Graphene fiber-based supercapacitors hold great promise as flexible energy-storage devices. However, simultaneously achieving high ion-transport ability in electrode and electrolyte layer, which is crucial for realizing the high electrochemical performance, still remains challenging. Here, a facile and effective strategy to solve the problem was proposed by developing a twisting-structured graphene/carbon nanotube (CNT) fiber supercapacitor via one-step wet-spinning process with customized multi-channel spinneret. The remarkable structure features of the resulting fiber supercapacitor with wrinkled and thin electrolyte layer, and well-developed porosity of fiber electrode favored the rapid infiltration and transport of electrolyte ions inside the electrode, as well as between electrode and electrolyte, thus boosting high specific capacitance of 187.6 mF cm⁻² and energy density of 30.2 µWh cm⁻², and featuring long cycling life (93% capacitance retention after 10,000 cycles) and excellent flexibility. Moreover, the specific capacitance and energy density could be further improved to 267.2 mF cm⁻² and 66.8 µWh cm⁻², respectively, when MnO₂ was incorporated into the fiber.

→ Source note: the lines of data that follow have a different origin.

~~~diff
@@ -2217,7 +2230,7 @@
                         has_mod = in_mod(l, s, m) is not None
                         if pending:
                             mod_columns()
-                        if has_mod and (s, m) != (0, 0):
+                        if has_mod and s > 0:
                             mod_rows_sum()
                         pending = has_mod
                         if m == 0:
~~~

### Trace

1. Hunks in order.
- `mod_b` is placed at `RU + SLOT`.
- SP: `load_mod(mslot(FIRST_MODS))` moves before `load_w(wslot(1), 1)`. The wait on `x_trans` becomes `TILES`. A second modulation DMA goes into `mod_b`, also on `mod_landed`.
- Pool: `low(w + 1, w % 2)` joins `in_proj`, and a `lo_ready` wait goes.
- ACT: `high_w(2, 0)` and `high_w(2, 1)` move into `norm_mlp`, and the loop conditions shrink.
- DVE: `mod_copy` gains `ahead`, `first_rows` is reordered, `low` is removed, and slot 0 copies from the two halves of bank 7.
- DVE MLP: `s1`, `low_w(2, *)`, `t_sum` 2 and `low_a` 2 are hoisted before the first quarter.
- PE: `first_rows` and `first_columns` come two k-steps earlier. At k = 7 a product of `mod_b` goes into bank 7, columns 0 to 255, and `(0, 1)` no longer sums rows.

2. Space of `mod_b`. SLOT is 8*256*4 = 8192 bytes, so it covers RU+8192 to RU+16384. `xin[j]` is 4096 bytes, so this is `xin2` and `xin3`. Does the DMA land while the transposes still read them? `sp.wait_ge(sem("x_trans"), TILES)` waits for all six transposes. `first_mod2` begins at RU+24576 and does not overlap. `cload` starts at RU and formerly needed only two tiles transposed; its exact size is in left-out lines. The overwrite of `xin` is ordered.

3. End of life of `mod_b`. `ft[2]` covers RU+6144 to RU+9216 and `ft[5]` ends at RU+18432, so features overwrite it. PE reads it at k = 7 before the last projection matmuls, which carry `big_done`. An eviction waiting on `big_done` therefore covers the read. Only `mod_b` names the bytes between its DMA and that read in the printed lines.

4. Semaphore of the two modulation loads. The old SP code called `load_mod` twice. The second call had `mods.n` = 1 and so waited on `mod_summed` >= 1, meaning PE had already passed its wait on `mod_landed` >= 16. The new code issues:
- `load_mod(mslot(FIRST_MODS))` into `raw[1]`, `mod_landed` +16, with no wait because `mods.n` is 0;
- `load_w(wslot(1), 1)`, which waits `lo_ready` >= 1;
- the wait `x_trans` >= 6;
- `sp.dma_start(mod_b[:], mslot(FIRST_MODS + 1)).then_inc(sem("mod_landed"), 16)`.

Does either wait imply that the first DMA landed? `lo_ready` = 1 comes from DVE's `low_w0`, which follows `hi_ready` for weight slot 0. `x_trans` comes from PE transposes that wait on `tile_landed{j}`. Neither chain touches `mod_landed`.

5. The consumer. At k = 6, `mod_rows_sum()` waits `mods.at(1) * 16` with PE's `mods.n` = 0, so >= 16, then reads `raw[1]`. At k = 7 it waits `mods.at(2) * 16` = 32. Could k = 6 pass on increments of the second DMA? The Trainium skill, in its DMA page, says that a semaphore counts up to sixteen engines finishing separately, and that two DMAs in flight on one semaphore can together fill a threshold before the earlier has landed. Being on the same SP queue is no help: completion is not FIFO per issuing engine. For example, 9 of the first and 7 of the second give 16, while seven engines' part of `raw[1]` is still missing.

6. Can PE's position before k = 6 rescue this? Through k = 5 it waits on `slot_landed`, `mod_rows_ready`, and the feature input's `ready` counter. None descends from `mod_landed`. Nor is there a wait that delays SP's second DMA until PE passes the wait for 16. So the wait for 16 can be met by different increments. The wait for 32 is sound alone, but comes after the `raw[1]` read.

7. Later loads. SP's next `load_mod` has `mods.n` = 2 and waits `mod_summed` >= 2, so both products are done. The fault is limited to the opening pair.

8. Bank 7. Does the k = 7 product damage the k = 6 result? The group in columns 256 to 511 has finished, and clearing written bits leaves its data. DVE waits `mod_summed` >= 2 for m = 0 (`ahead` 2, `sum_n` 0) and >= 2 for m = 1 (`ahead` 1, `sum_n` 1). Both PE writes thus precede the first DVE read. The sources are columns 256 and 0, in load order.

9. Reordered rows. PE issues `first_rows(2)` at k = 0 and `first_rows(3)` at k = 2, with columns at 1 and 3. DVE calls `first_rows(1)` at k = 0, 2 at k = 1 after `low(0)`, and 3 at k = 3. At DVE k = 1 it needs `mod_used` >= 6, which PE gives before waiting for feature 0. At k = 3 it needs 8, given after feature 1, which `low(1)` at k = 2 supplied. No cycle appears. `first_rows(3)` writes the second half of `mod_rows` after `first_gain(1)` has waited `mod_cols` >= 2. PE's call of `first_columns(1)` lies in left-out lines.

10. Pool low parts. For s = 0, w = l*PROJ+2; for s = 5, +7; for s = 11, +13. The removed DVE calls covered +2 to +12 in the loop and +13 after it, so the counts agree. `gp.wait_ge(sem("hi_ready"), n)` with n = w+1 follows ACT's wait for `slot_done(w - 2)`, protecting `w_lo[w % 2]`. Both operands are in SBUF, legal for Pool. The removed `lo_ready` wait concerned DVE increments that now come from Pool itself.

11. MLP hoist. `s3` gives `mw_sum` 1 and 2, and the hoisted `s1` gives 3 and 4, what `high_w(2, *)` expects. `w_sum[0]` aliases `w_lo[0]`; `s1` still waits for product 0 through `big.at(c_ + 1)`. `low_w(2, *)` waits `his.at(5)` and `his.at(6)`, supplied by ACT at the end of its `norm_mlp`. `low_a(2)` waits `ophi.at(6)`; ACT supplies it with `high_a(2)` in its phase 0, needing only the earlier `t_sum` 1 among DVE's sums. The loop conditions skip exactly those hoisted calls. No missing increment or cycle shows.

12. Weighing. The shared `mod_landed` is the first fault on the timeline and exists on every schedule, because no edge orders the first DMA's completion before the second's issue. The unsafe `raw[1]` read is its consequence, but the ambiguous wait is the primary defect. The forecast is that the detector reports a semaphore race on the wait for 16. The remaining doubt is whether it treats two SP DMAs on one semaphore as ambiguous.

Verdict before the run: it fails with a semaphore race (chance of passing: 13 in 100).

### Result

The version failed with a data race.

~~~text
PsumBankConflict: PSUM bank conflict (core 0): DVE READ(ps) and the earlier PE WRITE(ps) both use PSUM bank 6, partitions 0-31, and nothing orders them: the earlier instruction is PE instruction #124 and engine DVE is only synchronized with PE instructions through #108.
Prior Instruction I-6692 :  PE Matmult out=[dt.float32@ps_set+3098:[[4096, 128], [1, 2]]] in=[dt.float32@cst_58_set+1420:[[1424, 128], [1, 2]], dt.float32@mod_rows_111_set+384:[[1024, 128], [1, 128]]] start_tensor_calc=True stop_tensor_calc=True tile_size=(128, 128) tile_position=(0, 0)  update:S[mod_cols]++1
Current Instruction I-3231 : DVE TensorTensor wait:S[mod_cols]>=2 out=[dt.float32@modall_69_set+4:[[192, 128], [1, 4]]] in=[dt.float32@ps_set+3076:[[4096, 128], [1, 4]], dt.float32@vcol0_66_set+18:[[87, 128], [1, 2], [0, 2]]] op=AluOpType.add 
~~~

石墨烯纤维基超级电容器作为灵活的储能设备具有广阔的前景。然而，在电极和电解质层中同时实现高离子传输能力，这对于实现高电化学性能至关重要，仍然具有挑战性。在此，通过定制多通道喷丝头的一步湿纺工艺开发了一种加捻结构的石墨烯/碳纳米管（CNT）纤维超级电容器，提出了一种解决该问题的简便有效的策略。所得的具有皱褶和薄电解质层的纤维超级电容器的显着结构特征以及纤维电极的良好孔隙率有利于电解质离子在电极内部以及电极与电解质之间的快速渗透和传输，^-2和30.2 µWh cm ^-2的能量密度，并具有长循环寿命（10,000次循环后93％的电容保持率）和出色的柔韧性。此外，比电容和能量密度可进一步提高到267.2 mF及其厘米^-2和66.8μWh厘米^-2，分别当的MnO ₂被编入纤维。